今年もメンバーはそろった。無傷の5連勝で桜花賞を制した白毛のアイドルホース・ソダシをはじめ、ブラストワンピース(有馬記念)、ペルシアンナイト(マイルCS)、ラヴズオンリーユー(オークス)とGI馬が4頭。
加えて、目黒記念を勝ったあと、ここに照準を合わせていたウインキートス、七夕賞勝ちのトーラスジェミニ、GI戦線で常に善戦するユーキャンスマイル、近5走が全てGII戦で掲示板を外していないステイフーリッシュなど、役者ぞろいで見応え満点。ファン必見の重賞である。
馬券的にもおもしろいが、まずは過去の傾向をみてみよう。02年に馬単が導入されて以降、これまでの19年間、その馬単での万馬券は5回(馬連も5回)。この間、1番人気馬は4勝(2着7回)、2番人気馬は6勝(2着1回)で、1、2番人気馬によるワンツー決着は4回。平均すると順当に収まっているようにみえるが、4年前に馬単で6万9510円(3連単は20万1410円)馬券が飛び出すなど、荒れる時は大きく荒れている。
年齢的には他の重賞同様、4、5歳馬がよく連対しているが、斤量が軽い分、3歳馬の善戦が目立つ。それと牝馬だ。

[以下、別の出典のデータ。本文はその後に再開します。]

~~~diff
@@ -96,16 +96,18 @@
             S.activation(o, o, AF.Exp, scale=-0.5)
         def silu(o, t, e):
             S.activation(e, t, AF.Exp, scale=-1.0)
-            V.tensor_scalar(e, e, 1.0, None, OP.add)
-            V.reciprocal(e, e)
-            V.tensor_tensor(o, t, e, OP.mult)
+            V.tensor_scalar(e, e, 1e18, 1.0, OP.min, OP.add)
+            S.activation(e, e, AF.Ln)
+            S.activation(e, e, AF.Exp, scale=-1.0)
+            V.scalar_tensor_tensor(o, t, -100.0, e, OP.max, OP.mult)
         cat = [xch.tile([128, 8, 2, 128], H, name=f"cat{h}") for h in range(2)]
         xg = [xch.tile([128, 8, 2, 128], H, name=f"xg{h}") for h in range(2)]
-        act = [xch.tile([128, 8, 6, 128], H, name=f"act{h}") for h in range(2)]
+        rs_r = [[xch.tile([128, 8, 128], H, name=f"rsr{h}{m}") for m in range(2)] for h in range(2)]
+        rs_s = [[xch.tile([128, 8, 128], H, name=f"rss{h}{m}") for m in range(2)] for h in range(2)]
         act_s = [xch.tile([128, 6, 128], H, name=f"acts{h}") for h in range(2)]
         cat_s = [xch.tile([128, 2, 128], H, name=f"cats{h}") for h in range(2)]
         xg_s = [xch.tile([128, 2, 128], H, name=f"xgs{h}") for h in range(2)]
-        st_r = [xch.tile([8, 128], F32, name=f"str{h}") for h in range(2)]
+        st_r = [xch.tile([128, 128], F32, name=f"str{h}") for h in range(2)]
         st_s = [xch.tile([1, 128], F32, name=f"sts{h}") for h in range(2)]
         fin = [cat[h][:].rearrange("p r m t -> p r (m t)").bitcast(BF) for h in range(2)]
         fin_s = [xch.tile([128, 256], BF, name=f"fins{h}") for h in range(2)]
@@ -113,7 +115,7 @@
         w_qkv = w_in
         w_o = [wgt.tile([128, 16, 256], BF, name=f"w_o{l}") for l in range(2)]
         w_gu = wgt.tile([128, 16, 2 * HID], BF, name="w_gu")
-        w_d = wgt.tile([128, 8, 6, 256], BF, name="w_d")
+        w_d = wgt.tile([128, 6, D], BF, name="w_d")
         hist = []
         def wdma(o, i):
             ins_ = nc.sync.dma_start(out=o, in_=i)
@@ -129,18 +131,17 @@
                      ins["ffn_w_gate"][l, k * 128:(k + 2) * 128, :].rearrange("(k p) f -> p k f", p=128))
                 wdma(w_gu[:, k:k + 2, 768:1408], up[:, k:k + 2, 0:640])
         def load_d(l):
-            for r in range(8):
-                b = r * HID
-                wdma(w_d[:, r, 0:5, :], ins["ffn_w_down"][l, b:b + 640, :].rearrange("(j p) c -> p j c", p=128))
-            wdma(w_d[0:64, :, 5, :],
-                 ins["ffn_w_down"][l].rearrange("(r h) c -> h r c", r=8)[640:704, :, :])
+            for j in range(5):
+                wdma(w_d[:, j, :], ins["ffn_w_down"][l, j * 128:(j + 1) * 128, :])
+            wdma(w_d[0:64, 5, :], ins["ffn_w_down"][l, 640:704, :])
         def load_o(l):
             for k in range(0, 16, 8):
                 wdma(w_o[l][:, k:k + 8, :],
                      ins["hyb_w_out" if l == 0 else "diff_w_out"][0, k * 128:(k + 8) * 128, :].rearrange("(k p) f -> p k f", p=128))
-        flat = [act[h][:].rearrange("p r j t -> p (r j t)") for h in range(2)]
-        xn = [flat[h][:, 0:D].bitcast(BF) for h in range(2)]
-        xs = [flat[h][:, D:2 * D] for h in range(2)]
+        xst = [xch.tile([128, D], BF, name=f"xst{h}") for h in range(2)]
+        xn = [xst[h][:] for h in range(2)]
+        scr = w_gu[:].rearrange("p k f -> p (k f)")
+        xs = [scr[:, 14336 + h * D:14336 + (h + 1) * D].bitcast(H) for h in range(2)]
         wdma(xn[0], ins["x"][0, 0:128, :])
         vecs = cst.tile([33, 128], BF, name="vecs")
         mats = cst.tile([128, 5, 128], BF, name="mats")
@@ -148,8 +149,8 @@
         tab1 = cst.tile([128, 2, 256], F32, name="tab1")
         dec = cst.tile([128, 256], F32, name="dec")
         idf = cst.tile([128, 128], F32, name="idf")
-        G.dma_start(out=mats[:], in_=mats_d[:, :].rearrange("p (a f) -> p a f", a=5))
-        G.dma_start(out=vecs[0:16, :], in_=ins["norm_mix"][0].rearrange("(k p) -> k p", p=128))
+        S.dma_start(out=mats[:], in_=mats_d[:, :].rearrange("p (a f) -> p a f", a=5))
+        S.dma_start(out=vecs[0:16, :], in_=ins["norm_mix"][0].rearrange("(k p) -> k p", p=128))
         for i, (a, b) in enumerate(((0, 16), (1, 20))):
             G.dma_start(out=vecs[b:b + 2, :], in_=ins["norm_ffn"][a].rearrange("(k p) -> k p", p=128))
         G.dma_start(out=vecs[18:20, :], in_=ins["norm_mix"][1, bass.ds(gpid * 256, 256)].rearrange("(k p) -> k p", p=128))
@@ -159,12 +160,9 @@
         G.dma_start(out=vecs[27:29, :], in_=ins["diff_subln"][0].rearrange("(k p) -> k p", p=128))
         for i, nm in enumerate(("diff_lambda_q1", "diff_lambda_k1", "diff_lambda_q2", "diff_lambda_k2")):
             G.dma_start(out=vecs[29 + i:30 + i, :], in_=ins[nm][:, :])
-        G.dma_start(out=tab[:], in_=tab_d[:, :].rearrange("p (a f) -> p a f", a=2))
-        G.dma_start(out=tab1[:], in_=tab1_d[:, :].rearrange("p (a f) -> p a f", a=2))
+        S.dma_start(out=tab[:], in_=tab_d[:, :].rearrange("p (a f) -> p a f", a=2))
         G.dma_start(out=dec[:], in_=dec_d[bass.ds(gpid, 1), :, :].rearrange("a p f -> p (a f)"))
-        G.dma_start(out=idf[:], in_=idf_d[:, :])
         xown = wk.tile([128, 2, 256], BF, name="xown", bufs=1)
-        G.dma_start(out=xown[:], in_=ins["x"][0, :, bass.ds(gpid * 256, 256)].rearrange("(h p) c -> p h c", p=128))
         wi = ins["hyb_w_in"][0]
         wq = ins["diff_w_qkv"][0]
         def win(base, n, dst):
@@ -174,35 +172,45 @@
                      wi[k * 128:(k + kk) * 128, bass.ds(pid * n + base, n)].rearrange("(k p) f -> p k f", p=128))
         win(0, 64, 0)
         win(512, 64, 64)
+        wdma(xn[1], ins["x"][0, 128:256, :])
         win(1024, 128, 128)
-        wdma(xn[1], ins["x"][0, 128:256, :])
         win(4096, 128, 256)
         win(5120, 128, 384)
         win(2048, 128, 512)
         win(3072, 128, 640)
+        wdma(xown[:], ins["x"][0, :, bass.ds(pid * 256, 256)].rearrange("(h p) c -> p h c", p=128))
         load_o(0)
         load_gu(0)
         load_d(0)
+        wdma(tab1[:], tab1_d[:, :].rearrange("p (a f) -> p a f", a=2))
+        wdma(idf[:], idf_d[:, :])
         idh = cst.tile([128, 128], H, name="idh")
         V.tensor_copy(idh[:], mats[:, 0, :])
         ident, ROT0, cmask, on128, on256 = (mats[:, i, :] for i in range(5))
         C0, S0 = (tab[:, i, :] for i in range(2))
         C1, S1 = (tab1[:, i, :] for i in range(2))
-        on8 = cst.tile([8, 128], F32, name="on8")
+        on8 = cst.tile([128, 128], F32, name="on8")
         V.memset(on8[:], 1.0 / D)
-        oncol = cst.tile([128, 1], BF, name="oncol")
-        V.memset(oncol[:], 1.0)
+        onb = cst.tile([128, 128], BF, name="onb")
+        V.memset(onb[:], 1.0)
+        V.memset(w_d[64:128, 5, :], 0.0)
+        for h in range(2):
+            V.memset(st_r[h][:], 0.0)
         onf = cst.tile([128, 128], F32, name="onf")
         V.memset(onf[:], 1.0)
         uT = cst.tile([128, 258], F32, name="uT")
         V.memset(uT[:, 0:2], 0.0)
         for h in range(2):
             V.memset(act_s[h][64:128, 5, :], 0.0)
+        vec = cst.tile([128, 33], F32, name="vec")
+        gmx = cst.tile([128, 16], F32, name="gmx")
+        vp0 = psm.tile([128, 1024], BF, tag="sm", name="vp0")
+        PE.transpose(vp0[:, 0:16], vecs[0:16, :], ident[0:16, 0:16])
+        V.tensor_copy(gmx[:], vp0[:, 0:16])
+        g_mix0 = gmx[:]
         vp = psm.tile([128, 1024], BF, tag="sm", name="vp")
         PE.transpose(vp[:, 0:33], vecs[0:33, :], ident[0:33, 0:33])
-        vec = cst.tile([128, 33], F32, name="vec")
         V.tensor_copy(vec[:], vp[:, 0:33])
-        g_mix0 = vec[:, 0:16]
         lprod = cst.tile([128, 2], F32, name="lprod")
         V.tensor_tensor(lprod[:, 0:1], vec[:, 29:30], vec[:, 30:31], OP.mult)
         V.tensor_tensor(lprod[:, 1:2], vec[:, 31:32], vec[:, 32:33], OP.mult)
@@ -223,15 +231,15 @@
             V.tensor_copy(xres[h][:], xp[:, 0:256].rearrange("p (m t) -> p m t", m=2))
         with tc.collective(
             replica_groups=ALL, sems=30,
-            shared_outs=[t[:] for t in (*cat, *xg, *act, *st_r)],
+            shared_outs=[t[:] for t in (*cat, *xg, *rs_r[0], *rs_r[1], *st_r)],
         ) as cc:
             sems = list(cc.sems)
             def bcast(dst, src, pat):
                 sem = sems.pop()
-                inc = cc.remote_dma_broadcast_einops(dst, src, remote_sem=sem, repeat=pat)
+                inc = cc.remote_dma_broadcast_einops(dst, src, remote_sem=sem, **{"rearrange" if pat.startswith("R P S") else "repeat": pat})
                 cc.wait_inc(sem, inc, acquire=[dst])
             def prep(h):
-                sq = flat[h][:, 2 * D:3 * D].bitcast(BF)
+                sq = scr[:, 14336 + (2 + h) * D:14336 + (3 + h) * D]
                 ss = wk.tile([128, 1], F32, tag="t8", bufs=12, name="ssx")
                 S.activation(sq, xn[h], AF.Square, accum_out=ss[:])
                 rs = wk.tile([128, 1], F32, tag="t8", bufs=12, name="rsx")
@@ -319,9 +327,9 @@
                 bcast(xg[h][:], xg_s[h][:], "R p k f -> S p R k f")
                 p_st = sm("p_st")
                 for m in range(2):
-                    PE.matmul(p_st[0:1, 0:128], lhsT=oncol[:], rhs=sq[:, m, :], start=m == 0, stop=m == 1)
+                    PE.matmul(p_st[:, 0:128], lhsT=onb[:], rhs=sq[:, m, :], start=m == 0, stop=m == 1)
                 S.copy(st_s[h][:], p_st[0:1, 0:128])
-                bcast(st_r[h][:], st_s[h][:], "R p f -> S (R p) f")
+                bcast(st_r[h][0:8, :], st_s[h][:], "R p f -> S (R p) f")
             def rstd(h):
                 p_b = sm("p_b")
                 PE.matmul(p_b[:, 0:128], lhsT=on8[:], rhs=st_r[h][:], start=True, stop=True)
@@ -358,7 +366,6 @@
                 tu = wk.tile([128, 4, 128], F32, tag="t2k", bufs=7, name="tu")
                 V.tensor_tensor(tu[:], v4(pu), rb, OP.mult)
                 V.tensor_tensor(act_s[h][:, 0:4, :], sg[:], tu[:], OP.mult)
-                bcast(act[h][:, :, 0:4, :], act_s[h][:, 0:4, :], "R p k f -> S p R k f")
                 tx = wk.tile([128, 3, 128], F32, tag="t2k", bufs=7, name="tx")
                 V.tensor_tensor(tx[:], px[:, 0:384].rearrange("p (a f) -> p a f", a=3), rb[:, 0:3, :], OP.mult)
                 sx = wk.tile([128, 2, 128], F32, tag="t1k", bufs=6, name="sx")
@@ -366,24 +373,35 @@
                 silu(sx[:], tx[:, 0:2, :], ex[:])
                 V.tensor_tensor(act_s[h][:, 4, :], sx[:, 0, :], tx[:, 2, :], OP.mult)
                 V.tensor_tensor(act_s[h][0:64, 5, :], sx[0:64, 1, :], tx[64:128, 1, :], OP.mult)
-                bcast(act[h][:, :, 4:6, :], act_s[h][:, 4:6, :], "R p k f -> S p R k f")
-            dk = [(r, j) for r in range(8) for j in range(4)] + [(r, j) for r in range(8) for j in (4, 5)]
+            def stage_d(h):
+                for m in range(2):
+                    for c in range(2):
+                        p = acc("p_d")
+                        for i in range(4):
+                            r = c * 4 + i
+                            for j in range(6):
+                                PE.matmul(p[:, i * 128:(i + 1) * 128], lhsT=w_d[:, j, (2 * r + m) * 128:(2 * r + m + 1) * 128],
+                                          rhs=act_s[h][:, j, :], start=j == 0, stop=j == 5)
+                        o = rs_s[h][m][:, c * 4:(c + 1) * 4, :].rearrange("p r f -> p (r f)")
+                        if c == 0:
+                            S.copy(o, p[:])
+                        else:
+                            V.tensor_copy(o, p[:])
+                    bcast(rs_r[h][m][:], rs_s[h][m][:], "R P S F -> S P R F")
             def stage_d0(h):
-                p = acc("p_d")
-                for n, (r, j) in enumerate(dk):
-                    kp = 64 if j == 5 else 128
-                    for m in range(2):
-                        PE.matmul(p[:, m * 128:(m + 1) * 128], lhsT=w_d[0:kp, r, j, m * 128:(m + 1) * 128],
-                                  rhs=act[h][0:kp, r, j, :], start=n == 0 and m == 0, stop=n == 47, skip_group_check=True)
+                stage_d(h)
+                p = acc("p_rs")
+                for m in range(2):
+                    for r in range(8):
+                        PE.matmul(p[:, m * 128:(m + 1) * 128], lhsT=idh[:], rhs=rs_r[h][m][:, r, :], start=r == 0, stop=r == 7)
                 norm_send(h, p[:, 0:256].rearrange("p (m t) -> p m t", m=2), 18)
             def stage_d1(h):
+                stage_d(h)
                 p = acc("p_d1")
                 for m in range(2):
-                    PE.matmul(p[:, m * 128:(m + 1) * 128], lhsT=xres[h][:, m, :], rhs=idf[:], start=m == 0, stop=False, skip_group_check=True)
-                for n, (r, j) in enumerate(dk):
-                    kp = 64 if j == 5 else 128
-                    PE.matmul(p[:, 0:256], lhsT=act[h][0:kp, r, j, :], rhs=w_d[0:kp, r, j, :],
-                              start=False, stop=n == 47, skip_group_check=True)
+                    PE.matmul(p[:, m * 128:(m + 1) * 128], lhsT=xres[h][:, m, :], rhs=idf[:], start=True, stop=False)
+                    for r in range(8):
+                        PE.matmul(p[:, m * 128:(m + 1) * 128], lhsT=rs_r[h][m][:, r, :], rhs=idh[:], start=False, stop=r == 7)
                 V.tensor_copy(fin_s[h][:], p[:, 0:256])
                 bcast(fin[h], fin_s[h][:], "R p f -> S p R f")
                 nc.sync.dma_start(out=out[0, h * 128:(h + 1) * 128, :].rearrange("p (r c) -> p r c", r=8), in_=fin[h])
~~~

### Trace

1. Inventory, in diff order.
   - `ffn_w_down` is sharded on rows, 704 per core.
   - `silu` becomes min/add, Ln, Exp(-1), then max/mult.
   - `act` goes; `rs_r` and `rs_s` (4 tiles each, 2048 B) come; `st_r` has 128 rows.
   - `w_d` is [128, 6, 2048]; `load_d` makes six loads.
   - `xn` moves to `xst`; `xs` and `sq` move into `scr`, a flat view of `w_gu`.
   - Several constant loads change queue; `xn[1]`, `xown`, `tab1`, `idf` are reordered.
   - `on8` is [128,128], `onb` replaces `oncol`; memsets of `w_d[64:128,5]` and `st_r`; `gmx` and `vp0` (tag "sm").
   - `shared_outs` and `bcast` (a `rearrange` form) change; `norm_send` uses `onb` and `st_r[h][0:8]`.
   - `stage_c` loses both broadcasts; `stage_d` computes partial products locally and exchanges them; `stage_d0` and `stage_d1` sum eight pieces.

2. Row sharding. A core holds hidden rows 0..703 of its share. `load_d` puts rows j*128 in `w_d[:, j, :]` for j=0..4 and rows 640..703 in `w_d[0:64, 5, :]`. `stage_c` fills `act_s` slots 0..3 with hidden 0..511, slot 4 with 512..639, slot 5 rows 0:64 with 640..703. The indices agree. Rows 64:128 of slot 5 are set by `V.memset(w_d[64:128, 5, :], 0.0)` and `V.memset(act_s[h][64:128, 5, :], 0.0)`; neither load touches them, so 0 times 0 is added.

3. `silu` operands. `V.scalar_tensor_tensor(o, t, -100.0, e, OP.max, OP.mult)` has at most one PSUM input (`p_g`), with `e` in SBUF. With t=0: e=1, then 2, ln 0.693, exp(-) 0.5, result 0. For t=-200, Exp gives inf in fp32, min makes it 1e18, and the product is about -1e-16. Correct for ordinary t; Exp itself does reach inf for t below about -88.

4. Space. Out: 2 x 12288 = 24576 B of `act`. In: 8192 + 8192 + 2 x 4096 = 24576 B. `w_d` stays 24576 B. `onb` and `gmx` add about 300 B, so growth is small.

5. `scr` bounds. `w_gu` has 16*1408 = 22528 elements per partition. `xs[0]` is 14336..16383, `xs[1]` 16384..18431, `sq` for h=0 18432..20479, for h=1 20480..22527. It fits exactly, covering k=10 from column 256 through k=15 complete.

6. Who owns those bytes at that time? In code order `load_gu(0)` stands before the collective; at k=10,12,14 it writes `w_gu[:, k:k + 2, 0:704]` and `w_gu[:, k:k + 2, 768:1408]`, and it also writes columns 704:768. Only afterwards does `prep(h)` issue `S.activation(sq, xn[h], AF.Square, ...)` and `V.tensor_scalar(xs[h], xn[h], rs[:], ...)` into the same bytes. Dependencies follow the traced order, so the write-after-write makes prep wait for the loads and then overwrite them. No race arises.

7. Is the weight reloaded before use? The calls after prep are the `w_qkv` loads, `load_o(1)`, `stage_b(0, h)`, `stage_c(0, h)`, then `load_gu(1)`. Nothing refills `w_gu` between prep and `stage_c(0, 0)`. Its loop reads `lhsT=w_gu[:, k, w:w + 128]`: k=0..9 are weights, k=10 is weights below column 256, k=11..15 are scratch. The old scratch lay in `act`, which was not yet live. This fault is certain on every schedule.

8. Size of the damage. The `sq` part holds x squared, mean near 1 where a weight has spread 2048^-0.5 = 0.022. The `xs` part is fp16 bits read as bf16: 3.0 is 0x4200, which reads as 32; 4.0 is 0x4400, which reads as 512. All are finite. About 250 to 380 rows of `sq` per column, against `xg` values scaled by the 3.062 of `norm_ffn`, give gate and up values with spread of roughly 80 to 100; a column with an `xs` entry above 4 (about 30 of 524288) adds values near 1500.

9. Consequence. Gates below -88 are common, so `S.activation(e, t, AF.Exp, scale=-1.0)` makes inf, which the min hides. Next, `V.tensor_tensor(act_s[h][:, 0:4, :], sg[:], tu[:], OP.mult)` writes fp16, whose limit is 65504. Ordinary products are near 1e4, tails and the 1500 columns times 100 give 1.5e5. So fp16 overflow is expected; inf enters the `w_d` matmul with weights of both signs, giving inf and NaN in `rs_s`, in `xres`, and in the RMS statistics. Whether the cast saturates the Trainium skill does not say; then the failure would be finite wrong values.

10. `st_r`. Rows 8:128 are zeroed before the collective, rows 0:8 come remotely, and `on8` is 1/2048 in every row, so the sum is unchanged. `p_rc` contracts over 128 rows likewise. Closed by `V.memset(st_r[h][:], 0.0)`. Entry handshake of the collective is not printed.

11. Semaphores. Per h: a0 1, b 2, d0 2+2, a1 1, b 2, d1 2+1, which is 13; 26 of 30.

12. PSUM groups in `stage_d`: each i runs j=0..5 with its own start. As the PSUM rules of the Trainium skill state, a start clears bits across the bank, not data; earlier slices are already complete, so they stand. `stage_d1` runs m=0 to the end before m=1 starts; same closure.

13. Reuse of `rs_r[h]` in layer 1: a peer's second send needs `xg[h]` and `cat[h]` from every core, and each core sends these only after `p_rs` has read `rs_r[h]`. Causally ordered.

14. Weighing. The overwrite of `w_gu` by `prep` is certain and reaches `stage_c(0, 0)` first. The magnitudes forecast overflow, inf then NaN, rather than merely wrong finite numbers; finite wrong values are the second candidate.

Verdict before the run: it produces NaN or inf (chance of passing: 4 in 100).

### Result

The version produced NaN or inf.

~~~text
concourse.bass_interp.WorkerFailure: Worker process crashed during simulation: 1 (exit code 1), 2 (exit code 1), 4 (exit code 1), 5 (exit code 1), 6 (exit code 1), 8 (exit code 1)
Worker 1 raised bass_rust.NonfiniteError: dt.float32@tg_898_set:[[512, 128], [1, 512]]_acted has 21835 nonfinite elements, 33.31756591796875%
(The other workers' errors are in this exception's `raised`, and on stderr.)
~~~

出走頭数は少ないが、過去19年で7勝(2着2回)しており、今回人気になるであろうソダシを断じて軽くみてはいけない。
とはいえ、穴党としてソダシを本命にはしづらい。たしかにオークス(8着)のあとは放牧でリフレッシュ。英気を養ってから、ここを目標にしっかり乗り込まれ、抜かりなく仕上げられているようにみえる。

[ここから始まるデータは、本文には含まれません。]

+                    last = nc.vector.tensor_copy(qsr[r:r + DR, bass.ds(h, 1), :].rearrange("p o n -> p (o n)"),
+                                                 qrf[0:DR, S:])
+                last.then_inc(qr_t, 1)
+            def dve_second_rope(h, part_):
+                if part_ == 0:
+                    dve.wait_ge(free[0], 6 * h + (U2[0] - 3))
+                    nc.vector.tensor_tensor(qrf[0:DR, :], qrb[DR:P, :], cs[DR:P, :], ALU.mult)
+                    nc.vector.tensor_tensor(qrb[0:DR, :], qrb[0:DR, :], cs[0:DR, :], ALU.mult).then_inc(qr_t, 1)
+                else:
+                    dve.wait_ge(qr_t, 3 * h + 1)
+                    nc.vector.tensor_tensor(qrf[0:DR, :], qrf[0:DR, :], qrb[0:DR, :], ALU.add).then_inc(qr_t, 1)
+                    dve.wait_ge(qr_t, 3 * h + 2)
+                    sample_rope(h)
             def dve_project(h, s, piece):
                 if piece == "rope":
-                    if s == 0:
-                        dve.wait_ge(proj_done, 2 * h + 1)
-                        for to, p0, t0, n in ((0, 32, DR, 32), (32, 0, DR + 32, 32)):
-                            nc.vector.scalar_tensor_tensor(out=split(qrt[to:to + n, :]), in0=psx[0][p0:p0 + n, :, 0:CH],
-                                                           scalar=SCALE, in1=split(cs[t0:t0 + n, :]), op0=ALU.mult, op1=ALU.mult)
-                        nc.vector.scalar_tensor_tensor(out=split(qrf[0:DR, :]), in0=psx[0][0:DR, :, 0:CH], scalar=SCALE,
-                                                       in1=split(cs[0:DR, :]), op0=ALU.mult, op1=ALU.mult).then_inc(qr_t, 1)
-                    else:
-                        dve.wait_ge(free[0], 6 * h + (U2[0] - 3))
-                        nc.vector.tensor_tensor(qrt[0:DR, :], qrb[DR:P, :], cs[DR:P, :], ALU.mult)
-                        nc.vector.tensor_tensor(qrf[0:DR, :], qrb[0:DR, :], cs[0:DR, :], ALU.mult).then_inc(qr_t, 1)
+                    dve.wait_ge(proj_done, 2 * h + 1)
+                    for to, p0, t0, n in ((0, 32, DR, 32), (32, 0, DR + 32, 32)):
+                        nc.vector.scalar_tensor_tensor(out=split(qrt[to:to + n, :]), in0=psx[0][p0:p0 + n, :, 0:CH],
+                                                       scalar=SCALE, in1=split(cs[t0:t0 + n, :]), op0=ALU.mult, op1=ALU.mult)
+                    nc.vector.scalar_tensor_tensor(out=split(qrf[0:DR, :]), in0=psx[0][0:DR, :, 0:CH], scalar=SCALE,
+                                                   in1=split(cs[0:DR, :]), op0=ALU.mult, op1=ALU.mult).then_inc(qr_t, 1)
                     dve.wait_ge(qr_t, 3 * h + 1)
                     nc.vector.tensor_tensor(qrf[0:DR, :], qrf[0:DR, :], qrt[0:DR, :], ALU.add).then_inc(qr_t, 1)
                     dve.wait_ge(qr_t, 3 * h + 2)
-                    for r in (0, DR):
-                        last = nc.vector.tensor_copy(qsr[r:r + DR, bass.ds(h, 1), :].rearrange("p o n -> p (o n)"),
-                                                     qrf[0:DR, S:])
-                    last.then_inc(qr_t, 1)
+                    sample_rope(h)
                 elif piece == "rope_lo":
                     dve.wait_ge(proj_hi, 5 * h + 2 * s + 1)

ただ、成長期にさしかかっている今、予想以上に体重が増えているなど、陣営の思惑どおりに調整できているかどうかは微妙なところ。ひょっとすると重め残りの状態で出走するかもしれず、実績があるからといって簡単に飛びついていいかどうか。3カ月ぶりの実戦だけに、そのあたりもしっかりと確かめることが、まずは肝心だ。
というわけで、穴党として期待したいのは、バイオスパークである。
5走前に福島記念を制しているものの、この時はハンデ戦(55キロ)であり、今回のメンバーに入ると格下馬とみられてもやむをえないところ。しかし、これまでオープン馬の強敵相手にもまれてきたのがよく、ジワジワと力をつけてきている。実績が伴わないからといって軽視は禁物なのだ。
前走の函館記念(3着)は、ひと息入ったあとの一戦。にもかかわらず外枠から果敢に先行策を取り、好位の3、4番手から見せ場を作ったほど。使われつつ地力強化されてきたことは確かだろう。
この中間も、いたって順調。しっかりと乗り込んできており、1週前の追い切りの動きも軽やかでリズミカル。実にいい雰囲気に仕上がっており、力を出せる状態でレースに臨めるとみていい。
「もまれつつ力をつけていることは間違いない。どんな競馬を見せてくれるか、楽しみ」
こう言って浜田調教師をはじめ、厩舎スタッフが力を込めるほどだ。
相手なりに走る勝負強さが身上の馬。前走の内容、上昇ぶりから、この相手でも互角に渡り合っていいはずだ。